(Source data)
- - - -

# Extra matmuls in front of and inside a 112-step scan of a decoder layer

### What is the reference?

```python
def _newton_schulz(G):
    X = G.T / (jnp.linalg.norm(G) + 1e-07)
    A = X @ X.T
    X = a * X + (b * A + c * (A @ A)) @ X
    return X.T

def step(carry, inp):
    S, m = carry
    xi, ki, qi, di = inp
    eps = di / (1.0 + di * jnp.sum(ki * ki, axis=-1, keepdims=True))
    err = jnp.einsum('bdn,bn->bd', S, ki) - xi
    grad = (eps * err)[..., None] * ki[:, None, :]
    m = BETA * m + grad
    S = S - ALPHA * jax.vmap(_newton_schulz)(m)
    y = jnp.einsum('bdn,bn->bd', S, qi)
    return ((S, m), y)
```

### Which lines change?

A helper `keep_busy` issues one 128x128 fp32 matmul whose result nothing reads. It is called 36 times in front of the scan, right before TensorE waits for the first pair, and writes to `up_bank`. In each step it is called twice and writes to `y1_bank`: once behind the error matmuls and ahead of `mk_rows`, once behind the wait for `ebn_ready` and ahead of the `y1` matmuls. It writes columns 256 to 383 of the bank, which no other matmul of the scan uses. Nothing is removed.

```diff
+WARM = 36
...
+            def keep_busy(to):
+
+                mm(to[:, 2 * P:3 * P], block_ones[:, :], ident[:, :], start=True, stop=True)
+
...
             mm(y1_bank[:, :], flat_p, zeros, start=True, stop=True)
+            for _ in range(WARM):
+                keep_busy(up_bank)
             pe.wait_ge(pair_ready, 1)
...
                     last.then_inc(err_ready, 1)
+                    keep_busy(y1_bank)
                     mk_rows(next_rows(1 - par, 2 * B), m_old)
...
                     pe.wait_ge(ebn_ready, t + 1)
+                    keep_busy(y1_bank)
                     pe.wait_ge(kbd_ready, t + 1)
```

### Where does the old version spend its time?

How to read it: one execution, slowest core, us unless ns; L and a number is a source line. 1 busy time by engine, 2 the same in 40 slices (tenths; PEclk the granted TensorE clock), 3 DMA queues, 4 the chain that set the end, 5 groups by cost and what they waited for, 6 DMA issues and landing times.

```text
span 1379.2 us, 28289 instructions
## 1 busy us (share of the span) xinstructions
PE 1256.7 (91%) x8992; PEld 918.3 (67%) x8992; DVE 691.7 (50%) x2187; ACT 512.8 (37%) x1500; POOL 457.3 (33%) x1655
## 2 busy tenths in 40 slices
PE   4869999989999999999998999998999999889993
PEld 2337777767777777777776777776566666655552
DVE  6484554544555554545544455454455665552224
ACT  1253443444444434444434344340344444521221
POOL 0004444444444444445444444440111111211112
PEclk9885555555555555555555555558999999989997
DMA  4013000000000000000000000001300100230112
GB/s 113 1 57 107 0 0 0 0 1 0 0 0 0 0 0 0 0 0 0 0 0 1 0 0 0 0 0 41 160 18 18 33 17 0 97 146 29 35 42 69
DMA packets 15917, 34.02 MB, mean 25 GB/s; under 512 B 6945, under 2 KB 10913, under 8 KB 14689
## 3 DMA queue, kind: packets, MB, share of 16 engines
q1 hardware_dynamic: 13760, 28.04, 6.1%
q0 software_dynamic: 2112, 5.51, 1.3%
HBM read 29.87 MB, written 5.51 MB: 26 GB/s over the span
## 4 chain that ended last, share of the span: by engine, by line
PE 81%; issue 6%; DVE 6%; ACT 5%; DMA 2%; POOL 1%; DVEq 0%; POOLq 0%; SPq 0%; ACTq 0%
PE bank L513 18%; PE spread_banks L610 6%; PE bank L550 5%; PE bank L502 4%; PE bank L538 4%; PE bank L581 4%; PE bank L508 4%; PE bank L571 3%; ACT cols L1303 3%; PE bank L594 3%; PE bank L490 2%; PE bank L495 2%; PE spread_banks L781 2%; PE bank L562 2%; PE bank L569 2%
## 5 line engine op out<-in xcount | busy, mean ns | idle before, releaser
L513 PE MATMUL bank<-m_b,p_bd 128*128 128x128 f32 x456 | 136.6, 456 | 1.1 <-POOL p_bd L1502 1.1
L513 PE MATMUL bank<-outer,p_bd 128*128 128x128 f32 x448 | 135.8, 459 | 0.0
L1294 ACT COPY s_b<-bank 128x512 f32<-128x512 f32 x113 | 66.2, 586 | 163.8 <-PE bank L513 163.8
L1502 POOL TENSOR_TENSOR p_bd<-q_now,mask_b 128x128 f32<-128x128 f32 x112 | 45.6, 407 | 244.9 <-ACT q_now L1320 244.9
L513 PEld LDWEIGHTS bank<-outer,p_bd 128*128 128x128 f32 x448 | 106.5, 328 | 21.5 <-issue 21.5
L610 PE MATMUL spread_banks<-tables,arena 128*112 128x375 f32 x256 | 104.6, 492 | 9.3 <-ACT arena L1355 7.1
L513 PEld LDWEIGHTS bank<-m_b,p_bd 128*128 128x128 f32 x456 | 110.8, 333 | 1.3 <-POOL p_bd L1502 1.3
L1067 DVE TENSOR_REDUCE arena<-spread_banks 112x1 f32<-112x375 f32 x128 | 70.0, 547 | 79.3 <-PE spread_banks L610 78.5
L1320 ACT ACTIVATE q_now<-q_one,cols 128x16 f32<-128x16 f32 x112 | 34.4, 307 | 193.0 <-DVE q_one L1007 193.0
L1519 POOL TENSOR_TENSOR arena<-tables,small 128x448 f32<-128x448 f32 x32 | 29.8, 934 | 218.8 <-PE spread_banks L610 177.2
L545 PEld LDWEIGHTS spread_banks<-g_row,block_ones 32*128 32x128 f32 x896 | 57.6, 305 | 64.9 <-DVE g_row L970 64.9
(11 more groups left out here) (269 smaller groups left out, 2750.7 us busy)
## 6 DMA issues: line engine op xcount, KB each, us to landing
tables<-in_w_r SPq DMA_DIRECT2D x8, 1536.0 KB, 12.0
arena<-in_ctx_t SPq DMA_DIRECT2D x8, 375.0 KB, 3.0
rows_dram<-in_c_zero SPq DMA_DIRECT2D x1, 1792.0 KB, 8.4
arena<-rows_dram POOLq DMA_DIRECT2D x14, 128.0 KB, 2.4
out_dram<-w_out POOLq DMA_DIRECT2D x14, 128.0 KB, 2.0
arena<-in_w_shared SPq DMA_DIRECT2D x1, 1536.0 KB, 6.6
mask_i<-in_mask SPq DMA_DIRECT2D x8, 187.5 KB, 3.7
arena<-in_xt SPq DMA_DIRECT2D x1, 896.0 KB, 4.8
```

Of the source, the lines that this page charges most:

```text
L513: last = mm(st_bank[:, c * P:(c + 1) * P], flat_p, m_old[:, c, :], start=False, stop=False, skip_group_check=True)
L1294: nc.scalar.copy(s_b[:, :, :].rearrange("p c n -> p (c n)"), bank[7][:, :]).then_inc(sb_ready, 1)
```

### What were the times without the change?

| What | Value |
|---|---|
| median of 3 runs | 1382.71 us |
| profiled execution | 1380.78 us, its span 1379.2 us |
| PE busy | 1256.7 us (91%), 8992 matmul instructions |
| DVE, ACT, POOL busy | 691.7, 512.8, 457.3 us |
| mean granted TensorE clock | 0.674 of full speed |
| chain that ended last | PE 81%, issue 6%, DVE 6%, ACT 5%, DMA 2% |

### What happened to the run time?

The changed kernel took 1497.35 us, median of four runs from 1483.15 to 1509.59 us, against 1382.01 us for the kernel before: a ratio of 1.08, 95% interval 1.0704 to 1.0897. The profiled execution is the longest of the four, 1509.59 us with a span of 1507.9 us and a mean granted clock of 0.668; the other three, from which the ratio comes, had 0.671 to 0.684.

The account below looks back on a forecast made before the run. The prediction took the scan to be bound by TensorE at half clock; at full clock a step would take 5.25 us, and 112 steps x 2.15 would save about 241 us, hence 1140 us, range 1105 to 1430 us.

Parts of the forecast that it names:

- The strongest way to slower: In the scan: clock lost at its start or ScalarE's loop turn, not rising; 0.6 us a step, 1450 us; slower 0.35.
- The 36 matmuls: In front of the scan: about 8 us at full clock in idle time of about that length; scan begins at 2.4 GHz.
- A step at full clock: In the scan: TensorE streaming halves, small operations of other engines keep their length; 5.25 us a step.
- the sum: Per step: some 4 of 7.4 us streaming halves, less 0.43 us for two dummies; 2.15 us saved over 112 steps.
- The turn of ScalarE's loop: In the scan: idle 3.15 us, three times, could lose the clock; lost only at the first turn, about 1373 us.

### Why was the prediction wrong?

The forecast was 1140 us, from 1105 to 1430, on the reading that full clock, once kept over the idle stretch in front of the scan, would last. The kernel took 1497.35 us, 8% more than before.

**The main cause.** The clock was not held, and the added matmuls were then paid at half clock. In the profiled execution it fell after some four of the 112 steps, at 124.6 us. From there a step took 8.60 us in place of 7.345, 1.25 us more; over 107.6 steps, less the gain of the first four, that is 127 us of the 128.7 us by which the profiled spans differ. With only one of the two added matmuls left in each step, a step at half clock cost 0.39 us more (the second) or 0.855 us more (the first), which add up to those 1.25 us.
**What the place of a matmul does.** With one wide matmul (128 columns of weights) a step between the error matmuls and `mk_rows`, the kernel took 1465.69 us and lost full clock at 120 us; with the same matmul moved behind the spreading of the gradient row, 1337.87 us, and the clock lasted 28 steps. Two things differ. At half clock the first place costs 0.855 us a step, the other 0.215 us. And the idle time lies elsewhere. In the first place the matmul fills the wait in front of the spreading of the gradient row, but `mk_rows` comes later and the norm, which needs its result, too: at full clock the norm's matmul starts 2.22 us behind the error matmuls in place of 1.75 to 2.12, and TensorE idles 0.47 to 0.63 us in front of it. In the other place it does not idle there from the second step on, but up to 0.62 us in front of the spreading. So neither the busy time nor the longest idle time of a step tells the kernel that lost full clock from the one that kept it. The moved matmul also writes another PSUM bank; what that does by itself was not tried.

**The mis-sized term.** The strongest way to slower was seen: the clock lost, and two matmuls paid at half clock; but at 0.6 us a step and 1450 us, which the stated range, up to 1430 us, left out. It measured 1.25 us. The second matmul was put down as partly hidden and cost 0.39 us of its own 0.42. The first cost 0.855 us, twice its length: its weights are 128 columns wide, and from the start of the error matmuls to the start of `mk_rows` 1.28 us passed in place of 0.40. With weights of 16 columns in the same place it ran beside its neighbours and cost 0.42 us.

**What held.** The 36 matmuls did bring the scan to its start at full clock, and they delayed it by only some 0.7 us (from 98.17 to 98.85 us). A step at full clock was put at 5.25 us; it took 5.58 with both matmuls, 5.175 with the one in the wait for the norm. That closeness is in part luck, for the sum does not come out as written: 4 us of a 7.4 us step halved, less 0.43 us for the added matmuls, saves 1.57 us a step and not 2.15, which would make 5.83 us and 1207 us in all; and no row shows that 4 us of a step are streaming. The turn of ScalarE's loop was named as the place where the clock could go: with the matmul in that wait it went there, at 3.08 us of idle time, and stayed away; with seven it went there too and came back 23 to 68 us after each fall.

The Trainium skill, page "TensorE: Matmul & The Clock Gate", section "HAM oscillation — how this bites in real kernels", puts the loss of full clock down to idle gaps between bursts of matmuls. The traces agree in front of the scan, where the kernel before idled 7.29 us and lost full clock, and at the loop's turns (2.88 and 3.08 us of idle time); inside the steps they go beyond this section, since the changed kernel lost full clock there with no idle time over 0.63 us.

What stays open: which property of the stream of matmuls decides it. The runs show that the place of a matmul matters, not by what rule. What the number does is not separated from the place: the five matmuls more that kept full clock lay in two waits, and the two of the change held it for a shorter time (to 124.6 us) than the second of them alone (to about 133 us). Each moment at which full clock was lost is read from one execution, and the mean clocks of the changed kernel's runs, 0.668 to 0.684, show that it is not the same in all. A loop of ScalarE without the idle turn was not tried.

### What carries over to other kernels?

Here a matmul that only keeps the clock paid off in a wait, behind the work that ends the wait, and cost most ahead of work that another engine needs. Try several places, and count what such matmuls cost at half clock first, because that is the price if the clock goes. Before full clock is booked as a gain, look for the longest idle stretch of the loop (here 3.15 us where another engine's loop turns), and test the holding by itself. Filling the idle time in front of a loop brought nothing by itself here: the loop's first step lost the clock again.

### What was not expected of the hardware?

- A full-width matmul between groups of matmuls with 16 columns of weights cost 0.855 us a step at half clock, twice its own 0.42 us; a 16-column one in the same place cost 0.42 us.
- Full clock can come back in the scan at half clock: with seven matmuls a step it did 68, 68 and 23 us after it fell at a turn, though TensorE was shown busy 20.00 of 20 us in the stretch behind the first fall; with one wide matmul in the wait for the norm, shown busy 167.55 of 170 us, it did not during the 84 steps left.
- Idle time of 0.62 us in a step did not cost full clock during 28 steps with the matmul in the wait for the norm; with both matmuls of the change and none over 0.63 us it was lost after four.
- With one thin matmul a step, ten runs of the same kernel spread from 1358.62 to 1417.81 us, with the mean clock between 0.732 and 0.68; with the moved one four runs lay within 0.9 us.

- - - -

# DIRECTIONS
If a line in the records above contains the string "packets", copy that line out.

# EXERCISE OUTPUT
DMA packets 15917, 34.02 MB, mean 25 GB/s; under 512 B 6945, under 2 KB 10913, under 8 KB 14689
## 3 DMA queue, kind: packets, MB, share of 16 engines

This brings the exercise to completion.